Deve il suo attuale aspetto lineare, probabilmente come testimoniano alcuni tiranti, ad un rifacimento settecentesco risultato di possibili danni subiti dal manufatto in seguito al terremoto del 1744 anno in cui sappiamo, come riportato nel Diario di Mojo e Susanna, che: «a dì 24 del mese di marzo 1744 giorno di Pasca…si scosse con tanta furia la terra…il danno che ha fatto questa sì fiera scossa è incredibile perché le case che cascarono affatto sono state tre, li palazzi ed il rimanente delle case sono così aperte che non sono capaci di abitarci per molto tempo». L’edificio, al contrario, si caratterizza per la corte interna alla quale si accede dal portale e da un androne, di piccole dimensioni, un tempo coperto da una controsoffittatura ad incannucciato. La corte, di non ampie dimensioni, è dominata dalla seicentesca loggia della scalinata che rispecchia a pieno una produzione architettonica legata al gusto napoletano di moduli barocchi della prima metà del seicento.

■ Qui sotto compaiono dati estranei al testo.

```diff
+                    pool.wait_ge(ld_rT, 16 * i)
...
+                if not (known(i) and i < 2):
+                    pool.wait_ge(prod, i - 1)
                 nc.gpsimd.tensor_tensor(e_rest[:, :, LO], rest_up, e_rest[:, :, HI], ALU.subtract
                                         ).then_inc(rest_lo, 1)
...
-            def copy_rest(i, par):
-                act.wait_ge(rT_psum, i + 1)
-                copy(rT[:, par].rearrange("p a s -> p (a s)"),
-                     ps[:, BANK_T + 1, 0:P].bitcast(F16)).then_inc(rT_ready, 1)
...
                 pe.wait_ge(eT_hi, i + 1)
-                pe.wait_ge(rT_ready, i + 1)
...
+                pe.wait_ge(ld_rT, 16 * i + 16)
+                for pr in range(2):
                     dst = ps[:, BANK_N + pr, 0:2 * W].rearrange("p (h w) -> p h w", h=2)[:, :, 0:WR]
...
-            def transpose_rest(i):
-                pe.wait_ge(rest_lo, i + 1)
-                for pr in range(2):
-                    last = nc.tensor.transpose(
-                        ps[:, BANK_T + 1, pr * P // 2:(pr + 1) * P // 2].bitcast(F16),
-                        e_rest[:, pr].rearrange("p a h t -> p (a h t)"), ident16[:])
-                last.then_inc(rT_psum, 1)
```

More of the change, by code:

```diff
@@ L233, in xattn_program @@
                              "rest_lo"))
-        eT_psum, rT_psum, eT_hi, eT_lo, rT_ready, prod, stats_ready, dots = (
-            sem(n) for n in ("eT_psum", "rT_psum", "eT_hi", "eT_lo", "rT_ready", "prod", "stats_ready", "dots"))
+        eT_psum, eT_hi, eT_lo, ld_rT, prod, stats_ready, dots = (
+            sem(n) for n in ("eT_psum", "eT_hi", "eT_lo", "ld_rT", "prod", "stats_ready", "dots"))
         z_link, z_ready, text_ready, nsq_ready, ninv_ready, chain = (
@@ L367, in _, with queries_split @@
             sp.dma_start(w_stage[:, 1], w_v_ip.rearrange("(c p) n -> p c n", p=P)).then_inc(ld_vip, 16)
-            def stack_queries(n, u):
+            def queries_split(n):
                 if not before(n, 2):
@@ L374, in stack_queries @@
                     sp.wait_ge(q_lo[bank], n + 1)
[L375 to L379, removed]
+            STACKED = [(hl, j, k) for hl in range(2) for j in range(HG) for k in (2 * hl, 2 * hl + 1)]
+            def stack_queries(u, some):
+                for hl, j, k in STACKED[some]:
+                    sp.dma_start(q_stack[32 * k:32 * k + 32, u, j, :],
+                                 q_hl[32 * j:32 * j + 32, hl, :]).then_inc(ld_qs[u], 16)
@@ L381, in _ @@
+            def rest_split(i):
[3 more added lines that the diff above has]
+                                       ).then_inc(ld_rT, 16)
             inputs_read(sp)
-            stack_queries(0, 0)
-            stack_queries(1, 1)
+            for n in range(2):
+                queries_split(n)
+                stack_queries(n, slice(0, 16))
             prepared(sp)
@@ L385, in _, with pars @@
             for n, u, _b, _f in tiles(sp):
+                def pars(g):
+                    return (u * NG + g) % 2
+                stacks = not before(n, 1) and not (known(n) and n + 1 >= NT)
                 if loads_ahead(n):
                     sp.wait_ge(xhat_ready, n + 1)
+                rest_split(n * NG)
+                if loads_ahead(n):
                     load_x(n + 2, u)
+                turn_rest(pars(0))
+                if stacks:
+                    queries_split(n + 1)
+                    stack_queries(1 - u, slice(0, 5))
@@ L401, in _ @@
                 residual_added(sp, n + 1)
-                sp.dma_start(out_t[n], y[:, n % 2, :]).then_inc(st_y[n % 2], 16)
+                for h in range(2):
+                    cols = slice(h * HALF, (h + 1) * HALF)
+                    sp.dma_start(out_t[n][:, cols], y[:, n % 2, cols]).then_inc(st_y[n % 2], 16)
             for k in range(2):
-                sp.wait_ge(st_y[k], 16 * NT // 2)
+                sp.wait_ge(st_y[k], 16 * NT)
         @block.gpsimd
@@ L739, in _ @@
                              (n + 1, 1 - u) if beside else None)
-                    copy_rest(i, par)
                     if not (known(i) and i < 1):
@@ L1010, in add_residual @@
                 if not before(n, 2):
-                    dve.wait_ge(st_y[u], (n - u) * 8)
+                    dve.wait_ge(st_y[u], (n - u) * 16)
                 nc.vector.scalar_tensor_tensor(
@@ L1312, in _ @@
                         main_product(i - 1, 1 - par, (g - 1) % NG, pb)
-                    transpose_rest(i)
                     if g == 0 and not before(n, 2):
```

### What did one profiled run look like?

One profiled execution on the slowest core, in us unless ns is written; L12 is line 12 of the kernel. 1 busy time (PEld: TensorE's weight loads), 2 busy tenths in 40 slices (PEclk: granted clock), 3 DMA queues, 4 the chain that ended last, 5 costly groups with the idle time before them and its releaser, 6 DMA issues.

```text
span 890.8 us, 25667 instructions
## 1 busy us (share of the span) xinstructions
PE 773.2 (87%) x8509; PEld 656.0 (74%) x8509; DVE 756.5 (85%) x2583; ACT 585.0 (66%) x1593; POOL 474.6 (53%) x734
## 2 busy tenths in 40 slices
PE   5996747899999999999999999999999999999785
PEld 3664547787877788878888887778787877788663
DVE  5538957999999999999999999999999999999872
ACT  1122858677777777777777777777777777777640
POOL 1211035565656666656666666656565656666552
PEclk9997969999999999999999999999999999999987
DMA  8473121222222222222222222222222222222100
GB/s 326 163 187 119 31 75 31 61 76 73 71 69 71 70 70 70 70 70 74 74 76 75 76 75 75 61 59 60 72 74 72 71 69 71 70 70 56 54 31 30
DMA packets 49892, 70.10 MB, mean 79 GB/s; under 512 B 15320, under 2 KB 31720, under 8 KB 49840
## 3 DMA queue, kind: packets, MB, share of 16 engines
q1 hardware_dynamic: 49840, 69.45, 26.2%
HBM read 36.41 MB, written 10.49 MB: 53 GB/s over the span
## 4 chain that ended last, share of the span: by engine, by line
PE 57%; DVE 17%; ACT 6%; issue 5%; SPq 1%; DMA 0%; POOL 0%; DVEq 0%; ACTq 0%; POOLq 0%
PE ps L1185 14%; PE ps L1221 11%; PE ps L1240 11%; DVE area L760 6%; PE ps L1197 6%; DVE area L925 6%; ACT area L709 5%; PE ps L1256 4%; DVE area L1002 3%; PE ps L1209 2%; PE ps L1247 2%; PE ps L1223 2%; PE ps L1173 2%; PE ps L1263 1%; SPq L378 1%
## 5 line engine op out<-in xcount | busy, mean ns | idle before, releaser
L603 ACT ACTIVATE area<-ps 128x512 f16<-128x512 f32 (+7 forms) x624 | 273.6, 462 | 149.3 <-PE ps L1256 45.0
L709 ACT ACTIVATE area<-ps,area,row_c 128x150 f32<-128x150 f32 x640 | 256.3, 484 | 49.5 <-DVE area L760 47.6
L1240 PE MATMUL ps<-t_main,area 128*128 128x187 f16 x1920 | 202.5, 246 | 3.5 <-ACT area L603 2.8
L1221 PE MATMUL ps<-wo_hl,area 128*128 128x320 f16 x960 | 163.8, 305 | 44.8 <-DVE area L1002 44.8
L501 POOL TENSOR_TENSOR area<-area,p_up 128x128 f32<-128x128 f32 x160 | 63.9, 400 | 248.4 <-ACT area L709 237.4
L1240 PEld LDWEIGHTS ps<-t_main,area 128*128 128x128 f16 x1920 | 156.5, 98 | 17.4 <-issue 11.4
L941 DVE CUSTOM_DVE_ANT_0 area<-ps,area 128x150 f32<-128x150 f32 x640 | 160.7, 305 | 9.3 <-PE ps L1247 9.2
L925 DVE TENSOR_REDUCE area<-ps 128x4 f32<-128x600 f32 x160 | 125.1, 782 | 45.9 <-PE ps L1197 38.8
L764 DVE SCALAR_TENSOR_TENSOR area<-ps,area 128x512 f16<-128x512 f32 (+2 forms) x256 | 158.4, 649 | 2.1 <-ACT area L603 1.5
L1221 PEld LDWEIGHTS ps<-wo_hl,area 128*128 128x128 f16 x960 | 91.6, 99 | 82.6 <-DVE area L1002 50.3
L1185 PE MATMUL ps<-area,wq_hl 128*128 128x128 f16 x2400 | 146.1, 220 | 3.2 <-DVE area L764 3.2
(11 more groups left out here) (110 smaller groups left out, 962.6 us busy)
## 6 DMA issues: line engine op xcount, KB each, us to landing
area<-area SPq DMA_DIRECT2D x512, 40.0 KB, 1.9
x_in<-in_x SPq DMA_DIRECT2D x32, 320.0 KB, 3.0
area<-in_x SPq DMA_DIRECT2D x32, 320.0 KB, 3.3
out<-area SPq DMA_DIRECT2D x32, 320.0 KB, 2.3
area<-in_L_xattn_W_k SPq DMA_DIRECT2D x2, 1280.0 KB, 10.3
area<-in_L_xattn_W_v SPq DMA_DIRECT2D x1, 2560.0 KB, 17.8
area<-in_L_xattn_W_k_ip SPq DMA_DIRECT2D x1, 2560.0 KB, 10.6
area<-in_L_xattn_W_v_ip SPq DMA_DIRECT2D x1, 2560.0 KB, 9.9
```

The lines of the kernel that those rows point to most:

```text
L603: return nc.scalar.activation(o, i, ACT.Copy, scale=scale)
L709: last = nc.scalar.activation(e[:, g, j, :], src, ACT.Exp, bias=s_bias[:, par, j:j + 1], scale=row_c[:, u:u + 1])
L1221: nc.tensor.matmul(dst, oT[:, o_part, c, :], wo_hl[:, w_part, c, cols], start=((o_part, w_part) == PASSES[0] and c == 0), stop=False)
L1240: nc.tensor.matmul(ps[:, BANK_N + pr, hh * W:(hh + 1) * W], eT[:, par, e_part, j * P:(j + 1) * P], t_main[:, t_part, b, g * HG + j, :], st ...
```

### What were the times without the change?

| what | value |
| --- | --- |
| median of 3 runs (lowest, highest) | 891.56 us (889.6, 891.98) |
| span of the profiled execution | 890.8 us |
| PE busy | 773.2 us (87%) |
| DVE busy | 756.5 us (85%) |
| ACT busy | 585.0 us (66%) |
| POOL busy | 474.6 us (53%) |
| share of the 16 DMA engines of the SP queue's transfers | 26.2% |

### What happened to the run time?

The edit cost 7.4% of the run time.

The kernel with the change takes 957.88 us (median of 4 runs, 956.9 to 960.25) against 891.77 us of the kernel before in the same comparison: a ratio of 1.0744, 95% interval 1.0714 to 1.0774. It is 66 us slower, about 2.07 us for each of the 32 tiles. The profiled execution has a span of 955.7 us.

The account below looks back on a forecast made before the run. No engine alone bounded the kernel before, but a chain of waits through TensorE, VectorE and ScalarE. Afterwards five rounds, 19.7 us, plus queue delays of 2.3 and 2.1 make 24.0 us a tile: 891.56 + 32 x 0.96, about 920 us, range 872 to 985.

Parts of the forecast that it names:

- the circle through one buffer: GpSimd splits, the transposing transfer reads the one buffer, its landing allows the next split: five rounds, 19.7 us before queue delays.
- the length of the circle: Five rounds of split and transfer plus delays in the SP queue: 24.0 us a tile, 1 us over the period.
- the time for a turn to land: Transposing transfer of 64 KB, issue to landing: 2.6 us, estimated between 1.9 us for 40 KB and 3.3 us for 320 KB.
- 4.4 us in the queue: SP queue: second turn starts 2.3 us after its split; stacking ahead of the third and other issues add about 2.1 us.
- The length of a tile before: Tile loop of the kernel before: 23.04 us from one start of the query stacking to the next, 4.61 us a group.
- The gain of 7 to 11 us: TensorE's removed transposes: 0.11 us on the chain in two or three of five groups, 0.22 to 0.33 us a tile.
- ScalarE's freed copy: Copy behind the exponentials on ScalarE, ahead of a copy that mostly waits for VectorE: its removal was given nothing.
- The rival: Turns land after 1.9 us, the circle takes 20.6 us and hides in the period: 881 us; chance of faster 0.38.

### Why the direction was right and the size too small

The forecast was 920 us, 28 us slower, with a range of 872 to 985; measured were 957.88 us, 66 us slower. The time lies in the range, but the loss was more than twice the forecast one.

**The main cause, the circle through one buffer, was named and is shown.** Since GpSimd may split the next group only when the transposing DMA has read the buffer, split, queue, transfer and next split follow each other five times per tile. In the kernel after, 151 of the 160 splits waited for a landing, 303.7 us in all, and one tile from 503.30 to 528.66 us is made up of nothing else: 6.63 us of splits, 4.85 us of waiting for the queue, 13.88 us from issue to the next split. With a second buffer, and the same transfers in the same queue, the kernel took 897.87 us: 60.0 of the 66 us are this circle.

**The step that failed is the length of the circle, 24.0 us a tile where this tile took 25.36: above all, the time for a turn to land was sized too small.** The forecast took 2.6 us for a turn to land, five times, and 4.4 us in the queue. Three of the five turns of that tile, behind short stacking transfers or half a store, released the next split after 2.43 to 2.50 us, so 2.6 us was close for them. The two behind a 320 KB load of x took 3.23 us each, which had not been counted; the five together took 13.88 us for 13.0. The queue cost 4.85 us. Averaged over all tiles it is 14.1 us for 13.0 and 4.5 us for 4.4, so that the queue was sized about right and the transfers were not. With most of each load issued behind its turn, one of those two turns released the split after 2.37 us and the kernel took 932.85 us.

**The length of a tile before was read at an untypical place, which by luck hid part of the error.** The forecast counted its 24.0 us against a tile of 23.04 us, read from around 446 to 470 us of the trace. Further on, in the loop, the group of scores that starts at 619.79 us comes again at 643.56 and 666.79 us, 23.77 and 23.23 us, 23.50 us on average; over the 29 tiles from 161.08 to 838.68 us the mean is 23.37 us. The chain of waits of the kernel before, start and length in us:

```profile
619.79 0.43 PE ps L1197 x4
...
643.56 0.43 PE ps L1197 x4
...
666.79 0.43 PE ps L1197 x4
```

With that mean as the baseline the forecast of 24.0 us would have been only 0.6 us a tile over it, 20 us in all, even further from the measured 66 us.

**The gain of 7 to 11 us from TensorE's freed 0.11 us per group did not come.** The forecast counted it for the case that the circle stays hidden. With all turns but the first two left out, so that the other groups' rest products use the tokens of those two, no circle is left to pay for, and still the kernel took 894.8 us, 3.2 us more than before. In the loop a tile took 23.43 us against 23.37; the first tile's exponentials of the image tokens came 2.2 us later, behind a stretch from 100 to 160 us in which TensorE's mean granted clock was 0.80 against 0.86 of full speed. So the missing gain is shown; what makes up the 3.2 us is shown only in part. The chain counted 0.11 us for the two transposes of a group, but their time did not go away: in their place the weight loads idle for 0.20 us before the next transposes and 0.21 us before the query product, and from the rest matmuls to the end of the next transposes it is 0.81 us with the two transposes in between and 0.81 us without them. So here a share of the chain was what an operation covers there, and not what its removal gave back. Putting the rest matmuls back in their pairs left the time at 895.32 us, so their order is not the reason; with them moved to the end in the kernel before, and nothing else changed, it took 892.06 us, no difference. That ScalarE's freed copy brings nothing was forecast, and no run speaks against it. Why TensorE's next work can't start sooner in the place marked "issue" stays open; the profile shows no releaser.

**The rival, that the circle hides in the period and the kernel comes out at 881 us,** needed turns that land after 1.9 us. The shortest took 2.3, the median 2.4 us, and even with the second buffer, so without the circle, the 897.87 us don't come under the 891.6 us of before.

L’intera struttura, legata al resto della corte da un andamento curvilineo, è costituita da un sistema di volte a botte e a crociera decorate da stucchi modanati e da una pavimentazione, sulle rampe e sui pianerottoli, in pietra verde di Gimigliano. Tale modello, ripreso dai ben più noti esempi napoletani e che furono riacquisiti nel settecento dal Sanfelice, oltre alla sfera rappresentativa ebbe anche la funzione di filtro fra la  corte e il giardino retrostante che, nel caso in oggetto, è ancora esistente. La corte conserva ancora tracce dell’antica pavimentazione ed in particolare la cisterna per l'acqua, che serviva sia da fontana che da lavatoio, costruita nel 1632, come si evince dalla data scolpita sulla stessa. In questo periodo l’intera struttura, fu arricchita anche da un sistema di approvvigionamento idrico, caratteristico e comune a molti dei palazzi nobiliari catanzaresi.